Action item: Looking at the entries below, how many lines include the word "SLOTS"? Answer with the number alone.
*** Provided material ***
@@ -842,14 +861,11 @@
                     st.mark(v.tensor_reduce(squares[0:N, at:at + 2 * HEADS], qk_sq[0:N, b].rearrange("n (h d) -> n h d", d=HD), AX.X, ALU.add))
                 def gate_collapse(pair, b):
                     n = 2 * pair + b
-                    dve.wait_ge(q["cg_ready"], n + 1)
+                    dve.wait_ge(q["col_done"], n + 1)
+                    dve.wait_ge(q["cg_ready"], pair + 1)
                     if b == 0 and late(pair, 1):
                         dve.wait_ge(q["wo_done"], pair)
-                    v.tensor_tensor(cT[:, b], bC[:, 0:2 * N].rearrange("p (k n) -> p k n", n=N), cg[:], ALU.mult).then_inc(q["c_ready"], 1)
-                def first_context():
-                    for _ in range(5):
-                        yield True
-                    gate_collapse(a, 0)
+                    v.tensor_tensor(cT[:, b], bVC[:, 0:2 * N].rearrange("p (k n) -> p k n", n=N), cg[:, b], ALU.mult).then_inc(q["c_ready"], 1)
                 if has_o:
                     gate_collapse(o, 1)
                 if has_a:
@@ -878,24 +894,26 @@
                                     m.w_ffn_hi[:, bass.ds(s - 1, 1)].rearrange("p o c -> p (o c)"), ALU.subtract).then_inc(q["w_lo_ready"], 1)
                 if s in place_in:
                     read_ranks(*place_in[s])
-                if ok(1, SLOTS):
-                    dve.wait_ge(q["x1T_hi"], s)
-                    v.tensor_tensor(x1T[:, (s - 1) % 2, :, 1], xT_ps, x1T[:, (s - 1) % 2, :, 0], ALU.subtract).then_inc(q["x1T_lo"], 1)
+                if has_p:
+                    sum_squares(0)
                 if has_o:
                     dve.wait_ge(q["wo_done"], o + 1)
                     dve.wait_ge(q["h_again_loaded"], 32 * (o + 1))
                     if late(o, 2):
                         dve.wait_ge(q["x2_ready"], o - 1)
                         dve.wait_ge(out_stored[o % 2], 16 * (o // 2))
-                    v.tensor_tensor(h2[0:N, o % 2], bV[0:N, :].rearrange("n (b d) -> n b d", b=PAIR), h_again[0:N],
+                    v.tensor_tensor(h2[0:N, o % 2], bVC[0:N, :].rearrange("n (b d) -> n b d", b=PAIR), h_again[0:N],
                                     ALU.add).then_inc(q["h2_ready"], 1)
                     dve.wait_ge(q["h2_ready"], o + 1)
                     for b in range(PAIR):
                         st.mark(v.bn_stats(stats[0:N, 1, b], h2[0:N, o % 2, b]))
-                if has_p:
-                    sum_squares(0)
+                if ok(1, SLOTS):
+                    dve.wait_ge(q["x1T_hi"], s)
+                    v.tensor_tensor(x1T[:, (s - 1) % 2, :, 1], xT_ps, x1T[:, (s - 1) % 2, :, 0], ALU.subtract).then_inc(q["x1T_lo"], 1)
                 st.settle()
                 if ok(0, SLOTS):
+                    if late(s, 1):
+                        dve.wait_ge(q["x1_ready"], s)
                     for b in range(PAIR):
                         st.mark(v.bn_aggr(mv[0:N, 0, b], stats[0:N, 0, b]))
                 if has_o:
*** End of Provided material ***
Result: 3